A Highland-led Lyme disease initiative has been given the go ahead to roll out across Scotland and England.
The GP-based scheme aims to capture accurate case numbers as well as making the diagnosis of Lyme disease easier and improving the consistency in the way the disease is managed.
The Lyme disease general practice sentinel scheme’, which is being funded by Pfizer Inc., and is a collaboration between NHS Highland, Scotland’s Rural College (SRUC), and the pharmaceutical company has completed its pilot phase, which involved a trial in 15 GP practices across NHS Highland.
Following positive interim results, the project is now set to be rolled out to GP practices across Scotland and England in the coming weeks.
The roll-out phase of the project aims to recruit a total of 40 practices in Scotland and 10 in England who will be asked to collect data on cases of Lyme disease until the end of 2022.
Dr James Douglas, GP with NHS Highland and the sentinel scheme project lead clinician, said: “The pilot phase of the project indicated that the use of the tool was broadly accepted by GPs who generally found it easy to use and helpful to aid decision making in what can be a tricky diagnostic process. It is important we try to support diagnosis in any way we can since lyme can be easily cured with antibiotics if it is caught early.”
Practices taking part in the scheme receive a Lyme specific training package as well as being provided with a digital guidance and data capture tool, which helps to guide clinicians through a consultation when Lyme disease is suspected or has been confirmed via a blood test.
Lyme disease can develop if someone is bitten by a tick infected with the Lyme causing bacteria.

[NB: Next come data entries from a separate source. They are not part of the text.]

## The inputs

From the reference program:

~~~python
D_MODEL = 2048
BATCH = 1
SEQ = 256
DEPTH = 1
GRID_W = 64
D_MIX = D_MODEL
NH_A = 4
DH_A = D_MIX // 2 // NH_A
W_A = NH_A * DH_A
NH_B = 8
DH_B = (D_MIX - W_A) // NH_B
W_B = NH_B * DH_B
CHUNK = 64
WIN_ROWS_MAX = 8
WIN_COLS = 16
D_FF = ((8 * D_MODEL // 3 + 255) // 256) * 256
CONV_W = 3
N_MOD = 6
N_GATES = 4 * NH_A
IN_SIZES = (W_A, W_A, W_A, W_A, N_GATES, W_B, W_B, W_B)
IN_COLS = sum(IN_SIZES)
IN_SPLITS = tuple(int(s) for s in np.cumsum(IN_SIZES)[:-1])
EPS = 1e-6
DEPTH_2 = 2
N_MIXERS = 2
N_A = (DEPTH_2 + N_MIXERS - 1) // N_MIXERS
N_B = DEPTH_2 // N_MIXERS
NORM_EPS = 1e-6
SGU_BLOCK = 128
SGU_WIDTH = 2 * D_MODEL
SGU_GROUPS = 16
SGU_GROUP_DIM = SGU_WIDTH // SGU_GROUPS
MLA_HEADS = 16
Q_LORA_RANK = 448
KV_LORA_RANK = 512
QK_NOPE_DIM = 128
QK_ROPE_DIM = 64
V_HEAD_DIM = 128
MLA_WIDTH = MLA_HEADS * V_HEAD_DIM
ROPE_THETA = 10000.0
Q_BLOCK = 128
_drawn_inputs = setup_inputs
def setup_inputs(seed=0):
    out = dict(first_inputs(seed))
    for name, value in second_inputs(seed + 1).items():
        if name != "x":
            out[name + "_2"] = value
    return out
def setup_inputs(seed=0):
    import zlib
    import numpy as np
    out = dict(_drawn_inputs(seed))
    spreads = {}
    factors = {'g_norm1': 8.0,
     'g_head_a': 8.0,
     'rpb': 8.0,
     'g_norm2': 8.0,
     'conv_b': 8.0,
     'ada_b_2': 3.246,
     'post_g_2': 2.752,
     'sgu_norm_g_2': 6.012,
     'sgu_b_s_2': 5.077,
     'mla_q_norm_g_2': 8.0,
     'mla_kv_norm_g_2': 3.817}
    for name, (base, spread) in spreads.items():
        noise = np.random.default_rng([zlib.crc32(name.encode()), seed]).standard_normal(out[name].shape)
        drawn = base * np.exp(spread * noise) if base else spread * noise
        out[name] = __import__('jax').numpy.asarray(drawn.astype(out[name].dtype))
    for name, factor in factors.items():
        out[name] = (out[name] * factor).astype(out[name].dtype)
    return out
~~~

It can be difficult to diagnose as patients with the disease often visit their GP with a rash that can vary widely in its presentation, or with a range of vague and seemingly unrelated symptoms. Patients often have no recollection of a tick bite.

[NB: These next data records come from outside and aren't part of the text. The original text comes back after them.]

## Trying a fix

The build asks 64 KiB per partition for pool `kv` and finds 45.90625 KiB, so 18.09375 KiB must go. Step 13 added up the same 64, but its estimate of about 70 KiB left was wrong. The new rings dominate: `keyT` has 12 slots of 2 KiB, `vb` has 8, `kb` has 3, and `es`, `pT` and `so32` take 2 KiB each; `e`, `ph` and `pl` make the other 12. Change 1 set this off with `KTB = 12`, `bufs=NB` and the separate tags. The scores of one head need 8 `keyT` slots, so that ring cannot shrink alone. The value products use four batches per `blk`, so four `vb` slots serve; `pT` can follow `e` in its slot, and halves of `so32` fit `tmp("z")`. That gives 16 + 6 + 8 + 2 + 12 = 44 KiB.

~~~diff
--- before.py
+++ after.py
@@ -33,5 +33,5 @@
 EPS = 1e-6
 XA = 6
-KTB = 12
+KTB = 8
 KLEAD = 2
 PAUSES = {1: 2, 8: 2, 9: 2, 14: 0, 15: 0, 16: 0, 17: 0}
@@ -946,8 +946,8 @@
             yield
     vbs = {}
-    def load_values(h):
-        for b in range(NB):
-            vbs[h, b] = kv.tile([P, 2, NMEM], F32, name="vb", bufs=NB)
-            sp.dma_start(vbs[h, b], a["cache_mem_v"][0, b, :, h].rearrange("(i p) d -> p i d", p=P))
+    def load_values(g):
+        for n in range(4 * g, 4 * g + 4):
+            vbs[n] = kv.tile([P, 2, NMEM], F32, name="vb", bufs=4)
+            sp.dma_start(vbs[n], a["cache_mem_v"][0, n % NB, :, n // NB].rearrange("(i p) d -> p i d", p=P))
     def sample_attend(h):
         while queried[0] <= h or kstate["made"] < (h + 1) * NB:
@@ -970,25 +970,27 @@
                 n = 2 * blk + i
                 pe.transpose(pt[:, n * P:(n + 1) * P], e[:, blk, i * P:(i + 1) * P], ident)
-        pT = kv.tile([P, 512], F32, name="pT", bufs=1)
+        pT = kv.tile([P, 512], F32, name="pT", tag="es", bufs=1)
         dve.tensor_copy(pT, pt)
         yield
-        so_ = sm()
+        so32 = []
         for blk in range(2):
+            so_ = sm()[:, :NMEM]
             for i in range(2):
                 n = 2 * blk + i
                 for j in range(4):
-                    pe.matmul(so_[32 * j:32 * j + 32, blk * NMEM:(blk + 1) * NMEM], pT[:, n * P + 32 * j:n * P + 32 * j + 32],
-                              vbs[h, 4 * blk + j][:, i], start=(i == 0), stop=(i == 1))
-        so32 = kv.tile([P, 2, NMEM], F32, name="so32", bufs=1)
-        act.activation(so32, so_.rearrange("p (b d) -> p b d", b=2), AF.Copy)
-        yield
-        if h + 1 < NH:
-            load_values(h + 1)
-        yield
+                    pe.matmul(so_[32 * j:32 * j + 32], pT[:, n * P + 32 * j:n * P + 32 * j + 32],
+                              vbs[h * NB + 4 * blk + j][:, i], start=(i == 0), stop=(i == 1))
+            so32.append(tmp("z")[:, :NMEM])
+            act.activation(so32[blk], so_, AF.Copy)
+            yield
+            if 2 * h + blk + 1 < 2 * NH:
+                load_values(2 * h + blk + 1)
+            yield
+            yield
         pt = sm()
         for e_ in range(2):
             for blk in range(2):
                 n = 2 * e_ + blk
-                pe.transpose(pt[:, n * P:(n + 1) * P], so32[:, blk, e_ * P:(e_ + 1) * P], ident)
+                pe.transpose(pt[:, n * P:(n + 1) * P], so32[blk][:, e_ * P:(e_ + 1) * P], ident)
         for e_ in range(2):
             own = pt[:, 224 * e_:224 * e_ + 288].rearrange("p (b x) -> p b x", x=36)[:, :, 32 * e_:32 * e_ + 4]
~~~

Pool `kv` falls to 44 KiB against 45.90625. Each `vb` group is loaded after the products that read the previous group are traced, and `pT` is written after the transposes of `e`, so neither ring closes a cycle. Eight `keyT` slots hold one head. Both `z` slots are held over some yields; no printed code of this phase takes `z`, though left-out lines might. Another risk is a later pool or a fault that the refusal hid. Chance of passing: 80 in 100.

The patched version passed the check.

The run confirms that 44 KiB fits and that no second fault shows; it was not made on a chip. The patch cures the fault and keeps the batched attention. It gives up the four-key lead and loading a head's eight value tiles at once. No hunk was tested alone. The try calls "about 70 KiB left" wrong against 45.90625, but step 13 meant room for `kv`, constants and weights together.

NHS Highland project manager, Sam Holden said: “Our initial results show that we can collect good quality data on Lyme disease cases in general practice.
“This means we can capture all the cases that are diagnosed by GPs based on clinical history as well as those diagnosed via laboratory blood test results, supporting evidence that the number of cases reported has, until now, represented an underestimation.”
It is the team’s expectation that this project will give the most accurate estimate to date of the number of new cases of early Lyme disease in a sample of the UK population and may help lead to better understanding of the epidemiology of the disease.
Dr Douglas added: “It is important that we have a clear understanding of the scale of the problem and that we can identify risk factors associated with Lyme disease.
“This will help direct public education in the prevention of Lyme disease and aid early diagnosis so that people can enjoy and gain health benefits from outdoor activity while minimising the risk of Lyme.”